Je l’envoie bouler. Je n’ai pas le droit de communier, ce n’est pas un problème pour moi. J’arrive à vivre sans.
Le jour de la communion, mon père est présent et c’est mon père qui m’apporte l’hostie dans ma main : « Ma fille je t’ai pardonné » et je prends cette hostie et je communie, parce que c’est mon père qui me l’a donnée. 

Interviewer : Et vous vous étiez confessée auparavant ?
AMG : Non, je ne veux pas me confesser. 

Interviewer : Et AC. a accepté ça ?
AMG : Oui, on n’est pas obligé d’aller se confesser. On peut se confesser toute seule. Je ne vais pas aller raconter ma vie et mes péchés. C’est quoi un péché ? J’ai jamais aimé la confession. C’est des choses que je trouve bêtes… de se mettre derrière un machin… ça fait partie de mon côté… J’accepte, j’ai jamais… Mais après, quand on est capable de faire ses propres choix, on peut… Moi, j’ai arrangé les choses comme je voulais les arranger.
Si ce n’était pas autorisé tant pis je ne le faisais pas et si c’était autorisé tant mieux je le faisais. 


La politique Écouter cette séquence

Interviewer : En tant que croyante, voire pratiquante, comment vous envisagiez la politique ?
AMG : Rien n’est incompatible, c’est une question de morale et voila. 

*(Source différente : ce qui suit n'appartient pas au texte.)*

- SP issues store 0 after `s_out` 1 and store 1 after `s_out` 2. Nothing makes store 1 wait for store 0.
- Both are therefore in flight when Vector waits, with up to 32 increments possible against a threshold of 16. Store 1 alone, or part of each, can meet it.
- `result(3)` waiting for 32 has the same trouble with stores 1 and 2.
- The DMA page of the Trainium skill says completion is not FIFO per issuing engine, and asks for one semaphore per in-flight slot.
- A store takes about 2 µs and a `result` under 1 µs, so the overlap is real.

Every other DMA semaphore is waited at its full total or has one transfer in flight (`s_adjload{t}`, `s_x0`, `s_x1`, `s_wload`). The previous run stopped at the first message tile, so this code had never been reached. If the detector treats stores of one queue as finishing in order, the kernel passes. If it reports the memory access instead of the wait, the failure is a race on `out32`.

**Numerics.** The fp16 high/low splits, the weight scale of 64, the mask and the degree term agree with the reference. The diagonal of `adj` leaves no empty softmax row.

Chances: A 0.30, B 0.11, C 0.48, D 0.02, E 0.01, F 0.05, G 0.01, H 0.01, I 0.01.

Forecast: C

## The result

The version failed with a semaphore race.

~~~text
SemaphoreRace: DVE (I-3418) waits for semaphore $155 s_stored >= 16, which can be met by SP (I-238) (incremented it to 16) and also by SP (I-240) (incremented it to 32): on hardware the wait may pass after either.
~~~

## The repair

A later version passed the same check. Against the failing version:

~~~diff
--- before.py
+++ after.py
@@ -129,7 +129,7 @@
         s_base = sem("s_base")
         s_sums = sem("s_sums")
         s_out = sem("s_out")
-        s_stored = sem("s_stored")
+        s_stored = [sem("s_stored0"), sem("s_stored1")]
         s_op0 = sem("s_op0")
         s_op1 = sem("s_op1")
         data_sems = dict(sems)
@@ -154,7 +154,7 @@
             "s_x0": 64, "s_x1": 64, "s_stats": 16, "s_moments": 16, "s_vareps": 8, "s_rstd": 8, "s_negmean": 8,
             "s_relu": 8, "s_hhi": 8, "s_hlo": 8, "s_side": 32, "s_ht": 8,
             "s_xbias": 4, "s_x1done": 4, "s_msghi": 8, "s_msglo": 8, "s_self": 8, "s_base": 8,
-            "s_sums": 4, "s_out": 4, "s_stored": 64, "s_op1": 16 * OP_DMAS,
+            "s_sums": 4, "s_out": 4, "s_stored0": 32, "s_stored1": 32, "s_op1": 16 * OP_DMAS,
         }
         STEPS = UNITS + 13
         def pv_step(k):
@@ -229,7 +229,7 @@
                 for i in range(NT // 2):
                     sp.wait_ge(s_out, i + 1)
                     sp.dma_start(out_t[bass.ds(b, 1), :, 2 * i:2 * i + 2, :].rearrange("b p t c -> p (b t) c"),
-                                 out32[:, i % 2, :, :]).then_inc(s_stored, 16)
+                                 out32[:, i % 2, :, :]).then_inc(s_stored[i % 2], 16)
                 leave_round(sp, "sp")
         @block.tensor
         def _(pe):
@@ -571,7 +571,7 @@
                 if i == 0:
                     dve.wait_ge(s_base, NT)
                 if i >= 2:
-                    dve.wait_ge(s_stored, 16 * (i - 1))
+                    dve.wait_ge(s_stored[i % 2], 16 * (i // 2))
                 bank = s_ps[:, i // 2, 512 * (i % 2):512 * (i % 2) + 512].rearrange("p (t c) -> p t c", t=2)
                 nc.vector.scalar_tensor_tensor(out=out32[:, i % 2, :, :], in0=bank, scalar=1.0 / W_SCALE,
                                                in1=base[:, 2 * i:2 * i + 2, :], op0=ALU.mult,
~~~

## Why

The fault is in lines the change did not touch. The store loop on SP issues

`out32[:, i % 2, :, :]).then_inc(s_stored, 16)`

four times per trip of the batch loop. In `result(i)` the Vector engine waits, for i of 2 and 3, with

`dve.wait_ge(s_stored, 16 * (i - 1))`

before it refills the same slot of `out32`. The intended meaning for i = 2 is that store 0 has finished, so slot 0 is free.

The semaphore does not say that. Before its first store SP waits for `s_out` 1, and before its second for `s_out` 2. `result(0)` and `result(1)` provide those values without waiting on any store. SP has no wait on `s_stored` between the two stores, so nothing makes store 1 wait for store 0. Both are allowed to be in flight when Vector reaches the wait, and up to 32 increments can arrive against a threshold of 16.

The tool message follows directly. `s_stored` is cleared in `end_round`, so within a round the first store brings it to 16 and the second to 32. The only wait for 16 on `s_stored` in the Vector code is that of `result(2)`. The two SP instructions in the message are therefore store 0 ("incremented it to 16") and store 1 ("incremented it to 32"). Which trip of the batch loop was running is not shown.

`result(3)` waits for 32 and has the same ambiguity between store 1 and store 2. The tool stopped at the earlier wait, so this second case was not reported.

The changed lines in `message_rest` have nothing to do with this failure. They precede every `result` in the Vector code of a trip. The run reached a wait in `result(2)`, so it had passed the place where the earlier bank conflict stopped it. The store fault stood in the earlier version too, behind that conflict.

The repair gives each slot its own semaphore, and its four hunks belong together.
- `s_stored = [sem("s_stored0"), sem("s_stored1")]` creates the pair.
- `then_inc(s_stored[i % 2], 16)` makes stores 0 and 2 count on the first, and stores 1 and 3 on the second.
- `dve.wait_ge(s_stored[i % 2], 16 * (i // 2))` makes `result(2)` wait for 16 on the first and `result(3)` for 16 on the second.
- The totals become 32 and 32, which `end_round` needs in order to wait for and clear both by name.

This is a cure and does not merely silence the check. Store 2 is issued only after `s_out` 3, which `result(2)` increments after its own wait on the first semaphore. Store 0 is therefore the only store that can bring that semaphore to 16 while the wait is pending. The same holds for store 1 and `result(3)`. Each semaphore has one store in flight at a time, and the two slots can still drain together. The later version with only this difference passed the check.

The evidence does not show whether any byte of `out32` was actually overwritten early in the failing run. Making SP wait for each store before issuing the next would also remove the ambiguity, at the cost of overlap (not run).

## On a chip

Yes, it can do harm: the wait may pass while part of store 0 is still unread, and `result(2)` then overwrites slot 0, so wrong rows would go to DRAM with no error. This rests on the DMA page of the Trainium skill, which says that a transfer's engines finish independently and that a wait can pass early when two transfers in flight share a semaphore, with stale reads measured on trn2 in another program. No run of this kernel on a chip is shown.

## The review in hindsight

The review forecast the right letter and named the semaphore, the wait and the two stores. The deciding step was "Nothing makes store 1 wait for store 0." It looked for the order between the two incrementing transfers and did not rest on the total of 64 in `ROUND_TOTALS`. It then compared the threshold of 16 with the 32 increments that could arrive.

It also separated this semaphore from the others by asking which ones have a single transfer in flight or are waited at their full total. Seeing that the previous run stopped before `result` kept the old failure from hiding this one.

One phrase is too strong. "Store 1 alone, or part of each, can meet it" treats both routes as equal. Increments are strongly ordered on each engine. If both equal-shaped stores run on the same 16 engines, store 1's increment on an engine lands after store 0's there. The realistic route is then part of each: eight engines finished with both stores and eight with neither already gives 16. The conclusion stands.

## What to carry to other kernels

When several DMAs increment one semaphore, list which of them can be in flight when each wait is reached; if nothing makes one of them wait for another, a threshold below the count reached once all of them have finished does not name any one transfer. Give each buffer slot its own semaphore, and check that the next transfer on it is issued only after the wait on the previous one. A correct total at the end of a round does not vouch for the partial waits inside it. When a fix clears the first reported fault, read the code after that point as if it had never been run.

Interviewer : Vous découvrez le communisme…
AMG : Mon mari est communiste. Il m’emmène à la section de la rue Lagagne, où je découvre la politique.
Je ne savais pas ce que c’était que la politique. Ma mère était d’extrême droite et mon père était gaulliste. Il n’a jamais voté parce qu’il ne s’est jamais fait naturaliser français. Mais mon père était gaulliste. C’était un grand admirateur de De Gaulle. On était au garde à vous quand il passait à la télé…
Je me suis dis je vais enfin connaître le communisme. Ça m’intéressait, j’étais curieuse. Mon mari me disait : « Tu devrais prendre ta carte. » j’ai dit : « Oui, pourquoi pas ? » Et la première chose que j’entends, c’est les pots de muguet du premier mai qu’il faut vendre. Je me dis : «  c’est ça la politique ? » Non, mais ça parait idiot parce qu’à cette époque là j’avais plus de 20 ans, j’avais connu M. à 28 ans… d’être aussi ignare.
Ça fait partie de l’éducation aussi. Donc, chez mes beaux-parents, ça discute dur politique. Mais au sens noble du terme. Chez moi, mon mari est vécu comme un « pauvre con ». Il n’a pas d’éducation. Il est ouvrier aux chantiers et, en plus, il est de gauche. Il a tous les handicaps. 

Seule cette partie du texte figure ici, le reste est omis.